▶ _EXERCISE REQUIREMENTS_
The entries below contain a line with "4) + soft(0)" and a line with "1) + soft(0)". Retype exactly everything from the first down to the second, both included, and nothing else.

* * * * * * *

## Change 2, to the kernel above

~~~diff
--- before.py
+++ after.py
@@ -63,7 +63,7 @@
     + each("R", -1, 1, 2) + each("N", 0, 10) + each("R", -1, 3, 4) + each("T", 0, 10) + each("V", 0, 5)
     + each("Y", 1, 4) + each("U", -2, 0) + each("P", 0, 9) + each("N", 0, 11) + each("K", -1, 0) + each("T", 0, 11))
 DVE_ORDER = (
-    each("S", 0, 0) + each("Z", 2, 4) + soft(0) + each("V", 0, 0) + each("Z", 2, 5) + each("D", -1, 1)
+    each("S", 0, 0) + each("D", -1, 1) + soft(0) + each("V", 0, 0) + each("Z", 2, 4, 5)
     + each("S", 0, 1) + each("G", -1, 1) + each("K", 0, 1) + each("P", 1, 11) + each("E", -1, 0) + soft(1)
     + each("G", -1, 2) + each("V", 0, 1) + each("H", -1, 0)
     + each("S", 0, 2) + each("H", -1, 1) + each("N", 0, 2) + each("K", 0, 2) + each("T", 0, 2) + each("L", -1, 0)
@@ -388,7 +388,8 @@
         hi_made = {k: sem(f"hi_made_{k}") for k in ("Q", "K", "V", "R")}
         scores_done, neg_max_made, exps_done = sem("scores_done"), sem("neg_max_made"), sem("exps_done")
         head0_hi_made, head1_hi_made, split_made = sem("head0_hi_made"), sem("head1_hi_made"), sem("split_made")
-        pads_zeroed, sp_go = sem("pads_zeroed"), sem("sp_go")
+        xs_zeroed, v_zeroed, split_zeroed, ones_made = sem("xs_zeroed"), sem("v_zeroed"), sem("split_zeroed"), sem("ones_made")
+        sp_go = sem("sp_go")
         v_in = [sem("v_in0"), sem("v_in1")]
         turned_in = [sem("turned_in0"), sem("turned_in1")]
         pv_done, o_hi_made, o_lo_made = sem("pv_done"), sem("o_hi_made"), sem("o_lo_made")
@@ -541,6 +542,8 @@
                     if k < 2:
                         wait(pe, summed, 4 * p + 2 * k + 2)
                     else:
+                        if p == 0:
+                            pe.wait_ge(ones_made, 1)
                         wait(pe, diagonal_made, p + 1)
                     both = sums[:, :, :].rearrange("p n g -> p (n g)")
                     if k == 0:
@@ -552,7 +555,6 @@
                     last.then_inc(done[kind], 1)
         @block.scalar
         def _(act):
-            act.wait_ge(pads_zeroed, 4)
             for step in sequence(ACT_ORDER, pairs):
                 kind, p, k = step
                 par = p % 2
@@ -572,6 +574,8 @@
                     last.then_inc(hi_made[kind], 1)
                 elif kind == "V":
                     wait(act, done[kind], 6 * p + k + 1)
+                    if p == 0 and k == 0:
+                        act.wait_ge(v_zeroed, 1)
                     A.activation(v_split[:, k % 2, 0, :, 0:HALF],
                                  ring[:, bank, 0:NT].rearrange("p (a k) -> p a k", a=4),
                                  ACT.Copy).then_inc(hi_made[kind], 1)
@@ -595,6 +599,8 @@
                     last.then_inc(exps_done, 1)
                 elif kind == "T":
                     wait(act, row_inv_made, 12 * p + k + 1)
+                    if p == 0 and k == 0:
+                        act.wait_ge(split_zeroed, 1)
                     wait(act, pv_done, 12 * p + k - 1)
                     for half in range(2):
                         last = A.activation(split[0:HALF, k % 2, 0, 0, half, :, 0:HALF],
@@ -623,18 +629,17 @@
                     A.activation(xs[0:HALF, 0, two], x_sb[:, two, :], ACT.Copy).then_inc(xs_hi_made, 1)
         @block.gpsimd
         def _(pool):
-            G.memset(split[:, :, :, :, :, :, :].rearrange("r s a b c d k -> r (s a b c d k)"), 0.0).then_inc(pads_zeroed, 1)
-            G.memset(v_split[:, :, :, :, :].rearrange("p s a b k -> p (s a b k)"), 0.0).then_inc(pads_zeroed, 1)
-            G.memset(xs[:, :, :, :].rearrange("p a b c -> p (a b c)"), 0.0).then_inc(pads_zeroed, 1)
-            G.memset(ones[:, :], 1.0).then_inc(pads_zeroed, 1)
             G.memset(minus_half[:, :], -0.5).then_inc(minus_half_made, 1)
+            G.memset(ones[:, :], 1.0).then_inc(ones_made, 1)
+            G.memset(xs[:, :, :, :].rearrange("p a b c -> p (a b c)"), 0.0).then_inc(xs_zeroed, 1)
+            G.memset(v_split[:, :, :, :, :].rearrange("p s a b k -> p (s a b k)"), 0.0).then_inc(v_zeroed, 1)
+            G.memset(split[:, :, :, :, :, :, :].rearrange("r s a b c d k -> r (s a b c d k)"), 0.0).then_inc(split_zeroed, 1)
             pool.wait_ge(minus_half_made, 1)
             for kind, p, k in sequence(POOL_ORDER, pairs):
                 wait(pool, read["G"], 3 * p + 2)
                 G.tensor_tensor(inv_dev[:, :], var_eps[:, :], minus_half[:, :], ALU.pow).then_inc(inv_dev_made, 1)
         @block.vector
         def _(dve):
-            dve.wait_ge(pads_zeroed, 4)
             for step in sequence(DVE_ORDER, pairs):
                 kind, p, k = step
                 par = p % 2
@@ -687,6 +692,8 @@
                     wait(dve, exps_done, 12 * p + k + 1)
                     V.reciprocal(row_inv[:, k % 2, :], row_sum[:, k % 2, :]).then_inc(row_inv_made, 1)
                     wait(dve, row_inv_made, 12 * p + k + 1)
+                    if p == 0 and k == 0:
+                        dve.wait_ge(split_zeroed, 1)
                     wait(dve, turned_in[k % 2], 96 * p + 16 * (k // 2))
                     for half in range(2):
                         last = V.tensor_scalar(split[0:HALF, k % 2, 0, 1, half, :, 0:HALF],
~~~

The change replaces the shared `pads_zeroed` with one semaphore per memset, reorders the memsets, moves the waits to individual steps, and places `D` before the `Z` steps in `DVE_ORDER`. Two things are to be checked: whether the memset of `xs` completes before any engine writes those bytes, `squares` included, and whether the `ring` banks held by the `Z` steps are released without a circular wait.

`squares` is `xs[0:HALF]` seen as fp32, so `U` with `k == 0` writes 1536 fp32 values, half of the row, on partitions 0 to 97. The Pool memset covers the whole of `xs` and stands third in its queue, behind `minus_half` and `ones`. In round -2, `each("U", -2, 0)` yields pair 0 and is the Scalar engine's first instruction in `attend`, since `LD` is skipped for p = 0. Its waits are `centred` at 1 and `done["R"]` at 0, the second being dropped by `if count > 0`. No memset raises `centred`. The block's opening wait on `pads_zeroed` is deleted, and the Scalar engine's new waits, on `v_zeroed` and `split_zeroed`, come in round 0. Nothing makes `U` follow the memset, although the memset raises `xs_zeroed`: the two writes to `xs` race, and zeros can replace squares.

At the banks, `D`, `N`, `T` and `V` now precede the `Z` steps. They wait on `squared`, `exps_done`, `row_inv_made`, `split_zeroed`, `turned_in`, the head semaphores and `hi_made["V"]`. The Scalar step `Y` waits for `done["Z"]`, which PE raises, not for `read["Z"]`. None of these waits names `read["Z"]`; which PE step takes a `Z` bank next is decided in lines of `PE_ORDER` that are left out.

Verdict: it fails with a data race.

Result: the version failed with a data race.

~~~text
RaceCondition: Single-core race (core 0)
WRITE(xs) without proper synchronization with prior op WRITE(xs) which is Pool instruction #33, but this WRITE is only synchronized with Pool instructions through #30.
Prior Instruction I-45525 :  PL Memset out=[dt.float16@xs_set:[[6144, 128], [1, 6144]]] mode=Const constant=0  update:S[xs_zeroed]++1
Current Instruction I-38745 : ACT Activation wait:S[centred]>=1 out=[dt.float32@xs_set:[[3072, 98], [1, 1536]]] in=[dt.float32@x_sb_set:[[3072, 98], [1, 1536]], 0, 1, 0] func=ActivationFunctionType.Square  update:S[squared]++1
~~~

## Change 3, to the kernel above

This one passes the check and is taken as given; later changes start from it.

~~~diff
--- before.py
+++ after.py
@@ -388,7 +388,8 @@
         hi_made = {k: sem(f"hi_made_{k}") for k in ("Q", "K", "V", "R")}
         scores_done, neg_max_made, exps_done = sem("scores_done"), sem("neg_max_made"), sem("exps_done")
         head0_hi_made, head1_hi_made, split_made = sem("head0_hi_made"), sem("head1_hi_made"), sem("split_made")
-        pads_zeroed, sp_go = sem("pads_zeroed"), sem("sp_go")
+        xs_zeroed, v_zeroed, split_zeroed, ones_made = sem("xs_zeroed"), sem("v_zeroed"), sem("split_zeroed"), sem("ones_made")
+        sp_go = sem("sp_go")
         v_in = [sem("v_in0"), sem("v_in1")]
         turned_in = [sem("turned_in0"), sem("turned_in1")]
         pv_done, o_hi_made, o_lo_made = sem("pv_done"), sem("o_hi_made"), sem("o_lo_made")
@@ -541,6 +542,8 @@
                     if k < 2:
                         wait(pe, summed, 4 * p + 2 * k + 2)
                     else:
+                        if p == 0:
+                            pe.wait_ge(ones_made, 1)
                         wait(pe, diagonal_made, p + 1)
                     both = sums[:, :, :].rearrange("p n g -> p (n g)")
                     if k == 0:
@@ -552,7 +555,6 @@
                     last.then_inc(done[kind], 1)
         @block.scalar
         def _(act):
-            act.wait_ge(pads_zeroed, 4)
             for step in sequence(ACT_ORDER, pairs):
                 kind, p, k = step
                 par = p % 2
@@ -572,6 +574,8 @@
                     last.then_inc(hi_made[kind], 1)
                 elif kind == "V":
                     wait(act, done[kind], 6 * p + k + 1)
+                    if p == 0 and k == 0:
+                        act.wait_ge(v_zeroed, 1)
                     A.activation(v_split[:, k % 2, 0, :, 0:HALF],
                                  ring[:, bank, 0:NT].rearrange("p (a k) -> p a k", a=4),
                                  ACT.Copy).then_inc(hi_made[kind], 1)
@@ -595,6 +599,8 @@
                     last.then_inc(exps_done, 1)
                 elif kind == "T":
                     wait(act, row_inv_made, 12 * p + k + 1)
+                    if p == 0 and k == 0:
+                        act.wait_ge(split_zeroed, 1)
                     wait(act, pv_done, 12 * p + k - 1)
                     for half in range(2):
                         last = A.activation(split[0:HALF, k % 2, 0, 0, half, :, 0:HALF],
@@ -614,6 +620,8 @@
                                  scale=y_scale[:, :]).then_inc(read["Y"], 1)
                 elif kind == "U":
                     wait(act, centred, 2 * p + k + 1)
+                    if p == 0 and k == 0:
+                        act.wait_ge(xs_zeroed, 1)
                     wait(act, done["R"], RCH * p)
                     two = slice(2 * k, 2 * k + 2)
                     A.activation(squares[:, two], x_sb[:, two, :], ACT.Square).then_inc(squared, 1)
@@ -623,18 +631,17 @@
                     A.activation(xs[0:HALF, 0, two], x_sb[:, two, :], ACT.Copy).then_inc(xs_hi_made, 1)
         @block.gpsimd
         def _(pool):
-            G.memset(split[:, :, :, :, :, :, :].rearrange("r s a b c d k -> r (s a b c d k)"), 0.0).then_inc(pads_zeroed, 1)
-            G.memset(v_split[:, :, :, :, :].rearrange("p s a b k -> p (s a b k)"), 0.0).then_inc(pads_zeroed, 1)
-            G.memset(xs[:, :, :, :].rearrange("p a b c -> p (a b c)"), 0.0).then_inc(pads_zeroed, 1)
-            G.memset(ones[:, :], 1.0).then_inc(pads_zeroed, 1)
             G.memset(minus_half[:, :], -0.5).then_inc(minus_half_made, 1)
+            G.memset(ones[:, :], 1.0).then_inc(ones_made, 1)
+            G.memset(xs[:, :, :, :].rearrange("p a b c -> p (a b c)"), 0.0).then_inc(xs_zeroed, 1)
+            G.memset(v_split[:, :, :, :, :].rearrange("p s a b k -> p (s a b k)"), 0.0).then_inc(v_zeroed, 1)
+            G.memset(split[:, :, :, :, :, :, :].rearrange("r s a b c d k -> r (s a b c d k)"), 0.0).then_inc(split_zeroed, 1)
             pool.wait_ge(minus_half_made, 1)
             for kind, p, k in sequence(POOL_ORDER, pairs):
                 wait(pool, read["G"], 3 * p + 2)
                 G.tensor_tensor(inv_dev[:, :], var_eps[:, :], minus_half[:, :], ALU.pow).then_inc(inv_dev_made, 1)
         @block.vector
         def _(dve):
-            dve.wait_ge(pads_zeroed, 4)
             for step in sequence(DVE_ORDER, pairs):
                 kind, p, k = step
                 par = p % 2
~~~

* * * * * * *

▶ _COMPLETED EXERCISE_
-    each("S", 0, 0) + each("Z", 2, 4) + soft(0) + each("V", 0, 0) + each("Z", 2, 5) + each("D", -1, 1)
+    each("S", 0, 0) + each("D", -1, 1) + soft(0) + each("V", 0, 0) + each("Z", 2, 4, 5)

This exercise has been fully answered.